At the beginning of the fifth century all these traditions were combined, and connected; on the one hand, with the myths which formed the substance of the epic poems; on the other, with the oldest historic recollections. The genealogies of the heroes as given in part by Homer and more completely by Hesiod served as a chronological basis. At the beginning were placed the Pelasgians, then the immigrations from the east, of Danaus, Pelops, Cadmus, and others. Then followed the expedition of the Argonauts, the march of the Seven against Thebes, the Trojan War, and whatever else of similar nature was related in the epics. Next came the age of the great migrations; first the incursion of the Thessalians into the plains of the Peneus, and the Bœotian migration caused thereby, then the march of the Dorians and their allies, the Eleans, into the Peloponnesus, which was followed by the colonisation of the islands and of the western coast of Asia Minor.

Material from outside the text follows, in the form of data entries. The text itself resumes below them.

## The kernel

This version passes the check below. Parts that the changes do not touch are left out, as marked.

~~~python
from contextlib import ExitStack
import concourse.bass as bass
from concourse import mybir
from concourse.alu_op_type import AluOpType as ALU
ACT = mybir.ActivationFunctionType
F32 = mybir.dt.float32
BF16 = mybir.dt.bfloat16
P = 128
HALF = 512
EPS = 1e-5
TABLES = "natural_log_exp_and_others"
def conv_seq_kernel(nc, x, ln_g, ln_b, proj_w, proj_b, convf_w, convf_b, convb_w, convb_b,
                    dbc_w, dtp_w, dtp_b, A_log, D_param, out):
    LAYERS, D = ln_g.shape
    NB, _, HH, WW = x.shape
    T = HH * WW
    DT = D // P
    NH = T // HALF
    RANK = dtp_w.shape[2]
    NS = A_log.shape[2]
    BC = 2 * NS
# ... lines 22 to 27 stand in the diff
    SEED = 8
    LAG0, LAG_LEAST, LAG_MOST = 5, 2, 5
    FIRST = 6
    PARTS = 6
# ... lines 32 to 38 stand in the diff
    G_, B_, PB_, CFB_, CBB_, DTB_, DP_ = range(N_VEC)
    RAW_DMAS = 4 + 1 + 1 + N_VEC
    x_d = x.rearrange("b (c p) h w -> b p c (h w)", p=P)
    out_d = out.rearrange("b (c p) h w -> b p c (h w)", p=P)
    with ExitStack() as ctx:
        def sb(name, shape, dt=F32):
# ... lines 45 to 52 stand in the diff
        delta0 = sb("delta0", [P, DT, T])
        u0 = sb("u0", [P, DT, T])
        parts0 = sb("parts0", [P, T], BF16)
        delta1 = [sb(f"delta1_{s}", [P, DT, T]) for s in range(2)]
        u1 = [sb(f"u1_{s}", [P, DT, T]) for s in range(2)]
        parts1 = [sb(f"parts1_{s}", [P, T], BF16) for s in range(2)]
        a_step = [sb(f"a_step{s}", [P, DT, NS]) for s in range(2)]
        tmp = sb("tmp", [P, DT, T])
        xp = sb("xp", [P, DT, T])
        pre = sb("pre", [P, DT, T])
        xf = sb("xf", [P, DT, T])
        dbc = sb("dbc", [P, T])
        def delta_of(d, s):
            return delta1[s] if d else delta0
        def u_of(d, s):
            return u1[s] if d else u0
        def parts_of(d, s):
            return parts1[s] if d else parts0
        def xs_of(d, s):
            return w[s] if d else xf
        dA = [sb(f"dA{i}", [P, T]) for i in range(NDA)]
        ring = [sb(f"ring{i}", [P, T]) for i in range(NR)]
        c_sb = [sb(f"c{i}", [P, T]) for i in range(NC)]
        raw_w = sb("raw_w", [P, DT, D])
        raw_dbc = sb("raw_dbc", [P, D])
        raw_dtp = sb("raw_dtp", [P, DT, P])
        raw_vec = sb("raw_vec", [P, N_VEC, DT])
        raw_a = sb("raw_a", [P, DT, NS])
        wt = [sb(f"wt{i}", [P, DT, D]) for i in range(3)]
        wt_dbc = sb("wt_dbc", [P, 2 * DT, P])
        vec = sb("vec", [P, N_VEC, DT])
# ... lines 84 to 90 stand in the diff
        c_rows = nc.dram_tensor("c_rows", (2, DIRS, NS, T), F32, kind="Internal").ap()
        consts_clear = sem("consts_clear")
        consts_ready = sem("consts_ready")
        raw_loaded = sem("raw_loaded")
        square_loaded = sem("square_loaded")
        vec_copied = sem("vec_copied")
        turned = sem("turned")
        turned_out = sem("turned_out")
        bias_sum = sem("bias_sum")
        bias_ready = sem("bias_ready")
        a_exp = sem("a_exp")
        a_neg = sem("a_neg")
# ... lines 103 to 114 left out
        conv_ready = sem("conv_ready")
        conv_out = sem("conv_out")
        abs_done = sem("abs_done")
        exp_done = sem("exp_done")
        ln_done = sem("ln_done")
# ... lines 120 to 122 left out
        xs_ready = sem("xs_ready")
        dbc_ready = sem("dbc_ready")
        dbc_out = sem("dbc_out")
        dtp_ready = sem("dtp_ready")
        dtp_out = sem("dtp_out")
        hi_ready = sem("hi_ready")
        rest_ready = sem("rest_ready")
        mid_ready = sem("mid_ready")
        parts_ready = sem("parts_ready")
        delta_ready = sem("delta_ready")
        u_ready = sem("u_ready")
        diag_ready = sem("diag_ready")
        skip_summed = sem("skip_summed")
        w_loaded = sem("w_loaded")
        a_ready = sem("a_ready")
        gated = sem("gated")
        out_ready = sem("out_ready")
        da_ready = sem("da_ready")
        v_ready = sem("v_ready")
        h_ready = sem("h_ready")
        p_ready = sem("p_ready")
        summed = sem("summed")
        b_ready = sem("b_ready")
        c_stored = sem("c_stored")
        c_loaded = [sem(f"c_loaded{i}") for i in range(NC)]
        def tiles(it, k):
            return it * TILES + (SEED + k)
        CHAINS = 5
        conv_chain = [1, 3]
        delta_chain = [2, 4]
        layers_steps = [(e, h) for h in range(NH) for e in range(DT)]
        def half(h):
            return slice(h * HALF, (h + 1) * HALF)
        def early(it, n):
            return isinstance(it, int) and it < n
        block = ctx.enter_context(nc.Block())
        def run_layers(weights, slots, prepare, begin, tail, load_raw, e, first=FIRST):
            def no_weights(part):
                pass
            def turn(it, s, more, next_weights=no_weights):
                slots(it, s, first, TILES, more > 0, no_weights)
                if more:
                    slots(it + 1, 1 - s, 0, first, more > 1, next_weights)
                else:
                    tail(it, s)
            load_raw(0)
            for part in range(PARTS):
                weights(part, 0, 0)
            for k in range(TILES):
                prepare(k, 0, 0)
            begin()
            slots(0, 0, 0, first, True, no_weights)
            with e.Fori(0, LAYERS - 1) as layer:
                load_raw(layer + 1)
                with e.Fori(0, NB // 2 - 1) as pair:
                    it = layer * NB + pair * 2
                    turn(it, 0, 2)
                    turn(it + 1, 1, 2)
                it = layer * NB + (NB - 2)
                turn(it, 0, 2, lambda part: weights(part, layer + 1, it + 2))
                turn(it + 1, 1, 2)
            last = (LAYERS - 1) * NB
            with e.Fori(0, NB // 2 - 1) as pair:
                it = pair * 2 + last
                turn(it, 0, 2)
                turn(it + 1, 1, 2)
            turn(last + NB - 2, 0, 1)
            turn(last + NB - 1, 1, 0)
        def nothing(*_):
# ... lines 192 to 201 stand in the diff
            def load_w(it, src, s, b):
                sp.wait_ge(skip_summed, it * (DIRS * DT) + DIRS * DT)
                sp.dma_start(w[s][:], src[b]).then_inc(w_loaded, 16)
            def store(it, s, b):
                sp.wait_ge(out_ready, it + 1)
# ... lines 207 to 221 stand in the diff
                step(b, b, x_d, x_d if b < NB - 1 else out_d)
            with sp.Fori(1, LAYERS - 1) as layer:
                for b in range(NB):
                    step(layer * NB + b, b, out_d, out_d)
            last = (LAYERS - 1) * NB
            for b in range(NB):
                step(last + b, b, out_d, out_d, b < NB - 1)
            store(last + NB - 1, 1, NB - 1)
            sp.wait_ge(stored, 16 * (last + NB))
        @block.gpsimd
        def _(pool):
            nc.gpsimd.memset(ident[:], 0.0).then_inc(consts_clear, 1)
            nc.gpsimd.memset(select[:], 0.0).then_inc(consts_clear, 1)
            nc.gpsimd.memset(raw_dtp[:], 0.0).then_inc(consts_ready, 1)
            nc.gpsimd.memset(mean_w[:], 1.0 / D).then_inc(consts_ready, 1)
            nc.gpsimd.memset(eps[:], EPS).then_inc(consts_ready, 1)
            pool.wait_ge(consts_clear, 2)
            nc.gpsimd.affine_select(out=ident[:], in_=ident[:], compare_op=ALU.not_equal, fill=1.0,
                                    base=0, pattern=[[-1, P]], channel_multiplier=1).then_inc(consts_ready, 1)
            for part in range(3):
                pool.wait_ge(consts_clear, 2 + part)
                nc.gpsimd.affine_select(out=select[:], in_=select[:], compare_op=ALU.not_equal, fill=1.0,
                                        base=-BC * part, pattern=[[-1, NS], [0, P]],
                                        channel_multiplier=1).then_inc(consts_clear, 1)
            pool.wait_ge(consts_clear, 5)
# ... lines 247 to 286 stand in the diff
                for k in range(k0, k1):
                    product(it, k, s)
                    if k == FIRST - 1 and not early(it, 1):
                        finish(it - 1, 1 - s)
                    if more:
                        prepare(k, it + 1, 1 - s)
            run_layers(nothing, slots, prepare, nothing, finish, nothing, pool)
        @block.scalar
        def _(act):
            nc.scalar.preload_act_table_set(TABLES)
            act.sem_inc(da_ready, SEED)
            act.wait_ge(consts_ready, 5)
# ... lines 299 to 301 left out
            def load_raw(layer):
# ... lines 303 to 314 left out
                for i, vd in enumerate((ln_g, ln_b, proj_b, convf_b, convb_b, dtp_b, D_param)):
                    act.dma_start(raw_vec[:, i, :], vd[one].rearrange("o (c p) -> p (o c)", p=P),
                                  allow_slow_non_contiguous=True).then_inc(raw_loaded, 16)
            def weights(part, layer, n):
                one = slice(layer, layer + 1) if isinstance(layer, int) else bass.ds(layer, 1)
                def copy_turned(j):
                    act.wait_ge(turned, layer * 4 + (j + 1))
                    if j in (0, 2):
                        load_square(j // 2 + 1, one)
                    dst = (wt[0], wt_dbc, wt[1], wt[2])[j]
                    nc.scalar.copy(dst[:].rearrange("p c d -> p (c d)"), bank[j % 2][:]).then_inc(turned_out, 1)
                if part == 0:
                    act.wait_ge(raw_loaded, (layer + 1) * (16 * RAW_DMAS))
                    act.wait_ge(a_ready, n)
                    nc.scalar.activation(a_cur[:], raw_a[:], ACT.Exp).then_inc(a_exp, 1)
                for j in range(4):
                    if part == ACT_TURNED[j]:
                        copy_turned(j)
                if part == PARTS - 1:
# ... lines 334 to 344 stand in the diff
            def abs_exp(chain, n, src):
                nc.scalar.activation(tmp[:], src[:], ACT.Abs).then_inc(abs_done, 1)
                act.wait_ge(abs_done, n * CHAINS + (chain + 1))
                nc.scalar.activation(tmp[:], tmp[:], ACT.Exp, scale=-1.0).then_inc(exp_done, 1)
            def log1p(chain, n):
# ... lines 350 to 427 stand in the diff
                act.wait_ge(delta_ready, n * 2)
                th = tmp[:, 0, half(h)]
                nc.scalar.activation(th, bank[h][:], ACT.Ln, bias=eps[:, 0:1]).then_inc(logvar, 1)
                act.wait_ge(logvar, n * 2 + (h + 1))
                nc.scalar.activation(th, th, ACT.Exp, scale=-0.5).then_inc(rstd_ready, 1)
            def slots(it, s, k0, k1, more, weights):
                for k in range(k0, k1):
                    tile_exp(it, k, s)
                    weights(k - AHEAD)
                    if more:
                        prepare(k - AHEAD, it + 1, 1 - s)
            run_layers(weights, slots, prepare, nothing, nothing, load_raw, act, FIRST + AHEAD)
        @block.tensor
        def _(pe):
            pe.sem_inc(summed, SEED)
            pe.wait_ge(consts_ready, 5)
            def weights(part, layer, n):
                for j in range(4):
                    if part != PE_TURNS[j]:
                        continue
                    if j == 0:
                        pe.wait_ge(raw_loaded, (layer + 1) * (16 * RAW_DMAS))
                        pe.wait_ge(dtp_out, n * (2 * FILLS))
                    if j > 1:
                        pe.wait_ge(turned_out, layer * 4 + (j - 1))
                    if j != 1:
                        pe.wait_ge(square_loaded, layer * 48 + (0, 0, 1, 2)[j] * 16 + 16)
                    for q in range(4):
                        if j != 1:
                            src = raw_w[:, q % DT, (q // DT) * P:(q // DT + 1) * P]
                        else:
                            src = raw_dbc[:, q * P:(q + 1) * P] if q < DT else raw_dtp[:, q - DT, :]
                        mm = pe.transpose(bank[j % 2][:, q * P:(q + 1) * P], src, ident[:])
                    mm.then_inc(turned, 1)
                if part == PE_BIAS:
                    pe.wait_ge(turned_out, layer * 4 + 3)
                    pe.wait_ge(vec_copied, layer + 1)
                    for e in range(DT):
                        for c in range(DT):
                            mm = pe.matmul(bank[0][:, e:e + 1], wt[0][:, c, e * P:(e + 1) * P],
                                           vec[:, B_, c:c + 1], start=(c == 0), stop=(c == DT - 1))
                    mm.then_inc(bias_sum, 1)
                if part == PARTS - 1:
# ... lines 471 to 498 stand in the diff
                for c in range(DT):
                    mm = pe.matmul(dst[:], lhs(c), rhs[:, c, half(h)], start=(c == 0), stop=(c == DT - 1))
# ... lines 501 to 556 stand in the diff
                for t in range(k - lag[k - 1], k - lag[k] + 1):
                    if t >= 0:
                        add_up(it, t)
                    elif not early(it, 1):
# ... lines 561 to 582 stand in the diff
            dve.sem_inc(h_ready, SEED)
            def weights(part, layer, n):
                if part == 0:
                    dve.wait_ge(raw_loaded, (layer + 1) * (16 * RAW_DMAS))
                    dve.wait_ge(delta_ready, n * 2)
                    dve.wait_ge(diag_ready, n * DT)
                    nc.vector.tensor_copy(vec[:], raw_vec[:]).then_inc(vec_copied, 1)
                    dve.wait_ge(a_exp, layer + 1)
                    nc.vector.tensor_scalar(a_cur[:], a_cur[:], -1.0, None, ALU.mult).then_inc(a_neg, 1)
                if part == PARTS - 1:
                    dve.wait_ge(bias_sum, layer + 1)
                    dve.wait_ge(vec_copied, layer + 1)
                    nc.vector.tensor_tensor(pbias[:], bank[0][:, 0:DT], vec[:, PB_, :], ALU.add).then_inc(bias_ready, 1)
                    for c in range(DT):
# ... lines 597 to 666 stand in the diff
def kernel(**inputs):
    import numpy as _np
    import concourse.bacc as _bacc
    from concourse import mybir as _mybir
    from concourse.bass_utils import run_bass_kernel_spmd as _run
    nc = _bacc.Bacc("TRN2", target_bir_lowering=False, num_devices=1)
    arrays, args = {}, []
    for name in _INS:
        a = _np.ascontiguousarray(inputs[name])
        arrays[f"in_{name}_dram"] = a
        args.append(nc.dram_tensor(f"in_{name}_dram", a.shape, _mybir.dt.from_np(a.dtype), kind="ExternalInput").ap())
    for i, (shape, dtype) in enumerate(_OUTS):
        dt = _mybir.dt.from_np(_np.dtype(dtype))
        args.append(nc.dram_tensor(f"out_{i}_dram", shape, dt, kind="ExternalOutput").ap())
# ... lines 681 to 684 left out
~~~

Thus was gained the misleading appearance of a pragmatic history of Grecian antiquity; and although even in ancient times occasional critical doubts were not wanting, this system as a whole was accepted by the Greeks as historical truth.[c]

FOOTNOTES

[7] [Reproduced by permission from his Griechische Geschichte. The subject here treated is one on which the authorities are by no means agreed. Other views are presented in a subsequent chapter.]